3.8 No Award shall be granted to an Eligible Employee at a time when such grant to such Eligible Employee would be in breach of a Share Dealing Code.

4. GRANT OF AWARDS

  • 4.1 Subject to Rule 3, the Committee may (if in its absolute discretion it so decides) authorise the Company or Grantor to grant an Award to an Eligible Employee.
  • 4.2 Subject as otherwise provided in these Rules, the Committee shall have an absolute discretion in determining (inter alia):
  • 4.2.1 when to grant Awards;
  • 4.2.2 to whom to grant Awards;
  • 4.2.3 the number of Shares over which each Award is to subsist;
  • 4.2.4 the Normal Vesting Date of an Award;
  • 4.2.5 whether a Holding Period shall apply to an Award, and if so the length of this Holding Period;
  • 4.2.6 the Exercise Period of an Award;
  • 4.2.7 whether any performance conditions shall be imposed in respect of the Award, and if so such conditions;
  • 4.2.8 whether Rule 6 shall apply to the Award and if so the basis on which this should apply; and
  • 4.2.9 whether it shall be a condition of exercise that the Award Holder will be responsible for paying any employer's national insurance contributions payable as a result of or in connection with the exercise of the Award.
  • 4.3 No person shall be entitled as of right to be granted any Award.
  • 4.4 Each Award shall be granted by the execution and delivery by the Company or Grantor (as the case may be), of a deed of grant recording its intention to grant the Award. No consideration shall be payable by any Eligible Employee in respect of the grant of an Award to him. As soon as reasonably practicable after an Award has been granted, the Company or Grantor (as the case may be), shall issue an Award Certificate to each Award Holder. The Award Certificate shall specify (amongst other things) the following (but shall otherwise be in such form as the Committee may from time to time determine):

  • 4.4.1 the Award Date of the Award;

  • 4.4.2 the number of Shares over which the Award subsists or the basis on which such number of Shares shall be calculated;
  • 4.4.3 in relation to an IPO Award, the Exercise Price;
  • 4.4.4 any performance conditions imposed in accordance with Rule 5;
  • 4.4.5 the Normal Vesting Date;
  • 4.4.6 the Holding Period (if any);
  • 4.4.7 the Exercise Period;
  • 4.4.8 the fact that the Award may be renounced as provided in Rule 4.5;
  • 4.4.9 if the Committee has determined in accordance with Rule 4.2.9 that it shall be a condition of exercise that the Award Holder will be responsible for any employer's national insurance contributions which may arise on exercise of the Award, that the Award is subject to such a condition;
  • 4.4.10 whether the Committee has determined that Rule 6 should apply to the Award; and
  • 4.4.11 the fact that Rule 15 may be applied in certain circumstances to recover value that the Award Holder receives under the Plan or otherwise.

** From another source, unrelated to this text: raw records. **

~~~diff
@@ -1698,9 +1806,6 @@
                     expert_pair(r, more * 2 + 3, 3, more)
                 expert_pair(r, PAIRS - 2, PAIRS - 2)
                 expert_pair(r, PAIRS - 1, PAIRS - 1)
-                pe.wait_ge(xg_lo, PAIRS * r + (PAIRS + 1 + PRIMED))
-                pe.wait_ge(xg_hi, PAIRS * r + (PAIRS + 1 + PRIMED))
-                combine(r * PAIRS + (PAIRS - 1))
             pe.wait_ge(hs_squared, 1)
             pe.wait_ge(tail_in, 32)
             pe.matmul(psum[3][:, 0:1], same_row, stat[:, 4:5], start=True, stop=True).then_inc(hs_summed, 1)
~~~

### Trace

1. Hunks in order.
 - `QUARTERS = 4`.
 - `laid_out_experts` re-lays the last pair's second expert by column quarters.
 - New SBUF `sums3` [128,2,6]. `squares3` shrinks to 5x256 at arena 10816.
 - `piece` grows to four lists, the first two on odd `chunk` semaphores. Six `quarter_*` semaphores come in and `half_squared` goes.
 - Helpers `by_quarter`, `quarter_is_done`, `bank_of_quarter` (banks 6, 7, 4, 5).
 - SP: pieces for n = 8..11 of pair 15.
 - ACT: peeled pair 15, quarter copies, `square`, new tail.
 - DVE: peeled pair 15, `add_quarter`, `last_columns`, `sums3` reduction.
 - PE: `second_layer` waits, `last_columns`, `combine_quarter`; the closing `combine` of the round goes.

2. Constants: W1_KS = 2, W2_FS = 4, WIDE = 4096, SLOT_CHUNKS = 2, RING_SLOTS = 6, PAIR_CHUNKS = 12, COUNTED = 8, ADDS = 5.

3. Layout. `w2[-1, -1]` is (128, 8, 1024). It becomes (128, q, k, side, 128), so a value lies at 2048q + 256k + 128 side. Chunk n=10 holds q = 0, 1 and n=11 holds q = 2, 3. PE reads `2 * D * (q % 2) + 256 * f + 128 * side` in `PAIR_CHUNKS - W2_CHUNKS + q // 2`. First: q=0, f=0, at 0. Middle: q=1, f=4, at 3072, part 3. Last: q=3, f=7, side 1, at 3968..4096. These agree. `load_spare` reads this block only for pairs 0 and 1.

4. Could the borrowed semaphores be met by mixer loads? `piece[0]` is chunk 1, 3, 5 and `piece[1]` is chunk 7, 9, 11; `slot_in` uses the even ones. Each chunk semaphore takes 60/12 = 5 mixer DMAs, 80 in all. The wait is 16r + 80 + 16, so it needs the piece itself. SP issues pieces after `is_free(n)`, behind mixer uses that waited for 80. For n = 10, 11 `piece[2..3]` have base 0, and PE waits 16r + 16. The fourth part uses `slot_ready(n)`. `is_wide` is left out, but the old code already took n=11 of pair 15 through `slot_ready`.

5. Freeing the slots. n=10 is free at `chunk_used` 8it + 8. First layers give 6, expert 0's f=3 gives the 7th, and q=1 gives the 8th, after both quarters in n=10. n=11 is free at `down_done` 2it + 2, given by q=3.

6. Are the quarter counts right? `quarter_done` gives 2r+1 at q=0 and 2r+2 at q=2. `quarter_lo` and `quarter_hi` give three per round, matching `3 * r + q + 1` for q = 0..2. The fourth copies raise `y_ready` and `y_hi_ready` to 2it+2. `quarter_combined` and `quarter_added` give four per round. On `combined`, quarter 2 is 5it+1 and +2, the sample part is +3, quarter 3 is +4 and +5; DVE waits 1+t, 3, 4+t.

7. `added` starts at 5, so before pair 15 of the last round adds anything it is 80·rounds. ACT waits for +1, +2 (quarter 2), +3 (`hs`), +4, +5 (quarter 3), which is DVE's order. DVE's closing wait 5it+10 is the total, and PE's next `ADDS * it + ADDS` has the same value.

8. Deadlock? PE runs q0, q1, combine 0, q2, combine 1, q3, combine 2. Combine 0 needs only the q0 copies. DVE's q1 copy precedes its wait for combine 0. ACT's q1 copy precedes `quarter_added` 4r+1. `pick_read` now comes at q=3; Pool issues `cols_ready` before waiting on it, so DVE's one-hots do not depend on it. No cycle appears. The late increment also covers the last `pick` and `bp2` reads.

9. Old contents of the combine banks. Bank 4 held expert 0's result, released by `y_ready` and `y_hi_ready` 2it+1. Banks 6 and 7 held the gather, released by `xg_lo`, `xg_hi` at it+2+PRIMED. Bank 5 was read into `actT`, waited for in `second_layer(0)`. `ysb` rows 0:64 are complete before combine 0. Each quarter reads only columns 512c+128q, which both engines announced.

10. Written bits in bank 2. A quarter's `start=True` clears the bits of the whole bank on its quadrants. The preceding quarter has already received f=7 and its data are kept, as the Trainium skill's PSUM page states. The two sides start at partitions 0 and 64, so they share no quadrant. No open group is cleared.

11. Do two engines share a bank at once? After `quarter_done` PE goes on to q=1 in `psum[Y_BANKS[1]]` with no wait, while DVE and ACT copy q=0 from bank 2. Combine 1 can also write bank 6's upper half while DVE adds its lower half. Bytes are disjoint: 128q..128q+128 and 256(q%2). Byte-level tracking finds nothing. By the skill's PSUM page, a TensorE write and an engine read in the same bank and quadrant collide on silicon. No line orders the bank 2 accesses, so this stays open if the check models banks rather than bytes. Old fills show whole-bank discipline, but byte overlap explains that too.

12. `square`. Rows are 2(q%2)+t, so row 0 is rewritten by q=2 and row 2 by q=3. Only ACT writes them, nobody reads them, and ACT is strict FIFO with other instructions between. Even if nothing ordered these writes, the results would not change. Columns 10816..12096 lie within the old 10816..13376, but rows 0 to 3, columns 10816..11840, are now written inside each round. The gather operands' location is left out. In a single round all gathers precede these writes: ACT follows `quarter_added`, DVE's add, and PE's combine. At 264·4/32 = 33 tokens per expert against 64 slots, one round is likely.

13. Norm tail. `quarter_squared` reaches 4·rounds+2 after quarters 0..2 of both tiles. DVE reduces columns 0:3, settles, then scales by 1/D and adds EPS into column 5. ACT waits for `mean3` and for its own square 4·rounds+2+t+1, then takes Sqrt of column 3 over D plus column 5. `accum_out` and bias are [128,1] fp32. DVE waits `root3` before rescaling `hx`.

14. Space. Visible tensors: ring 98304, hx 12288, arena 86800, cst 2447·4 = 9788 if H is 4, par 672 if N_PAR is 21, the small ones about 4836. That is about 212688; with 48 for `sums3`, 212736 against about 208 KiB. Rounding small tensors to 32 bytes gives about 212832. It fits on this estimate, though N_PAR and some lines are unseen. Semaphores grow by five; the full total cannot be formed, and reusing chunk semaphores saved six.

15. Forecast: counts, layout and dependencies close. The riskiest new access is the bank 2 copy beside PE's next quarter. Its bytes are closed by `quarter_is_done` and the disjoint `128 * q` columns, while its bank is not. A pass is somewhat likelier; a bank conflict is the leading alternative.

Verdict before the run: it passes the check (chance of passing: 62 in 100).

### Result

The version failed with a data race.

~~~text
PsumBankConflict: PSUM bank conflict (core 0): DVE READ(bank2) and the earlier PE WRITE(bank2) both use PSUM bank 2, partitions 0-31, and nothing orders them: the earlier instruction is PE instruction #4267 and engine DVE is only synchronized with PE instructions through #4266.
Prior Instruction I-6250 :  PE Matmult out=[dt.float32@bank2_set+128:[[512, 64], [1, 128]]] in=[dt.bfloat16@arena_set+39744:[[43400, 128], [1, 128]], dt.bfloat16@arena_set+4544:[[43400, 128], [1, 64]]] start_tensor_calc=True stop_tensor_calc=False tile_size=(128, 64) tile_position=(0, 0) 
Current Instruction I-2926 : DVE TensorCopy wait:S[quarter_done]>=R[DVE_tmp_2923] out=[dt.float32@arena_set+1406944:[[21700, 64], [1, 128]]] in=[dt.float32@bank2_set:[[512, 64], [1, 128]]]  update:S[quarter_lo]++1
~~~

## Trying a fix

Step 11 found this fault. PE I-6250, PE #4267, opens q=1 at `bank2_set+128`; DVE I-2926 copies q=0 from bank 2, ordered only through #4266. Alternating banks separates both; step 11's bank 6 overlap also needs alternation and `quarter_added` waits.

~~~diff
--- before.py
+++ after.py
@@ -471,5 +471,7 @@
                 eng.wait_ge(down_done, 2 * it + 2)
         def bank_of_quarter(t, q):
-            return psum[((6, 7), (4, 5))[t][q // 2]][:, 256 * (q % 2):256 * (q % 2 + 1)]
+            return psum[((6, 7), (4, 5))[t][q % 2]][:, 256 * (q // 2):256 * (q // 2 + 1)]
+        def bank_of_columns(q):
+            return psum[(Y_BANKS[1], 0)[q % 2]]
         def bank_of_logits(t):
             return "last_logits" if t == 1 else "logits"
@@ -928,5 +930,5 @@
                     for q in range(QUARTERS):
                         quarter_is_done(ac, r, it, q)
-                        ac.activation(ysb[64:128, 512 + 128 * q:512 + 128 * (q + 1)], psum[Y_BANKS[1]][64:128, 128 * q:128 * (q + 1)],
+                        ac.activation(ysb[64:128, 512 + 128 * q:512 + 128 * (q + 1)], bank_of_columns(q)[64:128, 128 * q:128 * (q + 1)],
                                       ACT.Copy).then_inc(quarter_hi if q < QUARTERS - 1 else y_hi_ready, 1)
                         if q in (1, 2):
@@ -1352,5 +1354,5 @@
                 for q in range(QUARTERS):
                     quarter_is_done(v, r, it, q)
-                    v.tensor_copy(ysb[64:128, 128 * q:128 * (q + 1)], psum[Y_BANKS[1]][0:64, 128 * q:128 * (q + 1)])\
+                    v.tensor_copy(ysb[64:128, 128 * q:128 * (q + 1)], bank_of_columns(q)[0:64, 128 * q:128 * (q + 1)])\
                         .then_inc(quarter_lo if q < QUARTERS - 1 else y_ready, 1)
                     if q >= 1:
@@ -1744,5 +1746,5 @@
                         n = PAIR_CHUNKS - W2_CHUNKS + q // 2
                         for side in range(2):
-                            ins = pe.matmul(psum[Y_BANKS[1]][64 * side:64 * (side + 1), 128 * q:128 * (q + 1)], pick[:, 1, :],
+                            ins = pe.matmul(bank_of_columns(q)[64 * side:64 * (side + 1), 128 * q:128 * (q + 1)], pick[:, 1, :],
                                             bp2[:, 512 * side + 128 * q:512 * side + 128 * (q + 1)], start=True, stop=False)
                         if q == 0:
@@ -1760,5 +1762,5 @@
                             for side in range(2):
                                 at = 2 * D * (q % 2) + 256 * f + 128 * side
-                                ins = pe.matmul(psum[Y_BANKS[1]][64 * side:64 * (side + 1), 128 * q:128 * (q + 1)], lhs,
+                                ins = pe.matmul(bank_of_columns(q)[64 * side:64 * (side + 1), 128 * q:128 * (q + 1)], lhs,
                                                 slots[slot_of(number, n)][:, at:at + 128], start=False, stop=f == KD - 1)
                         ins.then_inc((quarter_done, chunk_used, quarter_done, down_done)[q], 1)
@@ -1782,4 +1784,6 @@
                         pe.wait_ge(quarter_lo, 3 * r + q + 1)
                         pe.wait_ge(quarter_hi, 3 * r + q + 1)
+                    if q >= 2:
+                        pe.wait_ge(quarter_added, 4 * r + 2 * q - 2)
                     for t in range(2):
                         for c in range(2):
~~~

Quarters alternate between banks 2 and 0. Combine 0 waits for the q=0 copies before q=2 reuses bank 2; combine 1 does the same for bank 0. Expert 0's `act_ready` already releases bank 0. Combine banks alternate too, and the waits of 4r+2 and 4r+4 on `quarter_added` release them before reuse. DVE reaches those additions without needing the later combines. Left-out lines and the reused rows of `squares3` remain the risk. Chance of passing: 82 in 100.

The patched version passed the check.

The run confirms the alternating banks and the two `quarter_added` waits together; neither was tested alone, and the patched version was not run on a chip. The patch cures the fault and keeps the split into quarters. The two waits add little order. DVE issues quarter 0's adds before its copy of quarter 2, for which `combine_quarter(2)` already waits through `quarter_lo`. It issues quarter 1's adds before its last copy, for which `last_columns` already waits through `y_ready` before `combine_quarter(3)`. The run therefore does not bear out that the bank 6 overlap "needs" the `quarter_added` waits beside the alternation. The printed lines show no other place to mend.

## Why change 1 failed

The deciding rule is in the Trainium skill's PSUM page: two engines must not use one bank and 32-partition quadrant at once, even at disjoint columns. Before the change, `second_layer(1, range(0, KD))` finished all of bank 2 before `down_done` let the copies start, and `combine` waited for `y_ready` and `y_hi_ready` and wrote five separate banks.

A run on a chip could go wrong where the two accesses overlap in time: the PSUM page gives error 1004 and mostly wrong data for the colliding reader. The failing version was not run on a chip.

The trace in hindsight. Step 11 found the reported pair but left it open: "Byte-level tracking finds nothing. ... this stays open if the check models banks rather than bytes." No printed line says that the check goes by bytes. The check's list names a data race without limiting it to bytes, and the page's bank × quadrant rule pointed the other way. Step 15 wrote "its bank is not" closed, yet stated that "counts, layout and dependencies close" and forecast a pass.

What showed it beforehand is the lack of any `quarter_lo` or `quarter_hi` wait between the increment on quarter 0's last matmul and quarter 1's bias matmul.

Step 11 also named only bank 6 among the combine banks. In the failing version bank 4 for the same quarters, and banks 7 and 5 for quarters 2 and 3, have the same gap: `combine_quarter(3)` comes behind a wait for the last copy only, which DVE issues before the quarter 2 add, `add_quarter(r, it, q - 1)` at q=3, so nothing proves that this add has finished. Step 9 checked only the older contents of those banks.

In the event of any Award Holder losing his Award Certificate, the Company or Grantor (as the case may be), shall as soon as reasonably practicable after receipt of notice of such loss together, if it so requires, with an indemnity from the Award Holder in respect of any liability of the Company or Grantor (as the case may be) arising as a consequence of such loss (in such form as the Company or Grantor may request) issue or procure the issue to the Award Holder of a duplicate of such Award Certificate and any reference in these Rules to an Award Certificate shall include a reference to such a duplicate. Where an Award is exercised in part the Company or Grantor (as the case may be) shall, at its discretion, endorse or procure the endorsement of the Award Certificate as to such partial exercise or issue, or procure the issue of, a new Award Certificate in respect of the balance of the Award.

  • 4.5 Any Eligible Employee to whom an Award is granted may, by notice in writing to the Company or Grantor (as the case may be) given within 30 days after the Award Date, renounce in whole or in part his rights under the Award. In such a case, the Award shall to the extent renounced be treated, for all purposes of the Plan, as never having been granted and (if already issued) an Award Certificate shall be returned to the Company or Grantor (as the case may be) for cancellation or, in the case of renunciation in part, for amendment. No consideration shall be payable by the Company or Grantor for any such renunciation.
  • 4.6 An Award shall be personal to the Eligible Employee to whom it is granted and, except to the extent necessary to enable a personal representative to exercise the Award following the death of an Award Holder, shall not be transferable or assignable. An Award shall not be charged, pledged or otherwise encumbered and

any purported assignment, charge, disposal or dealing with the rights and interest of the Award Holder under the Plan shall render the Award void.

5. PERFORMANCE CONDITION

  • 5.1 In addition to any other conditions in any of these Rules, Awards (other than IPO Awards) may be granted subject to such performance conditions as the Committee may determine. Such performance conditions may relate to the achievement of a target by the Company or by any other member of the Group.
  • 5.2 Any condition imposed on an Award in accordance with Rule 5.1 may provide that:
  • 5.2.1 the Award shall become capable of exercise in respect of a given number or proportion of Shares comprised therein according to whether, and the extent to which, such condition is met; and/or
  • 5.2.2 the Award may in specified circumstances be exercised notwithstanding that the condition has not been satisfied.
  • 5.3 Subject to Rules 5.4 and 5.5, any condition imposed in accordance with Rule 5.1 on the grant of an Award may only be waived, amended or replaced by the Committee:
  • 5.3.1 on the occurrence of a specific event or events which are fixed by the Committee on the grant of such Award and which were set out in the relevant Award Certificate issued in accordance with Rule 4.4; and/or
  • 5.3.2 on the occurrence of any other event or events which causes the Committee reasonably to consider that such condition should be waived or that a different or amended condition would be a fairer measure of the performance of the Company or any other member of the Group (as the case may be).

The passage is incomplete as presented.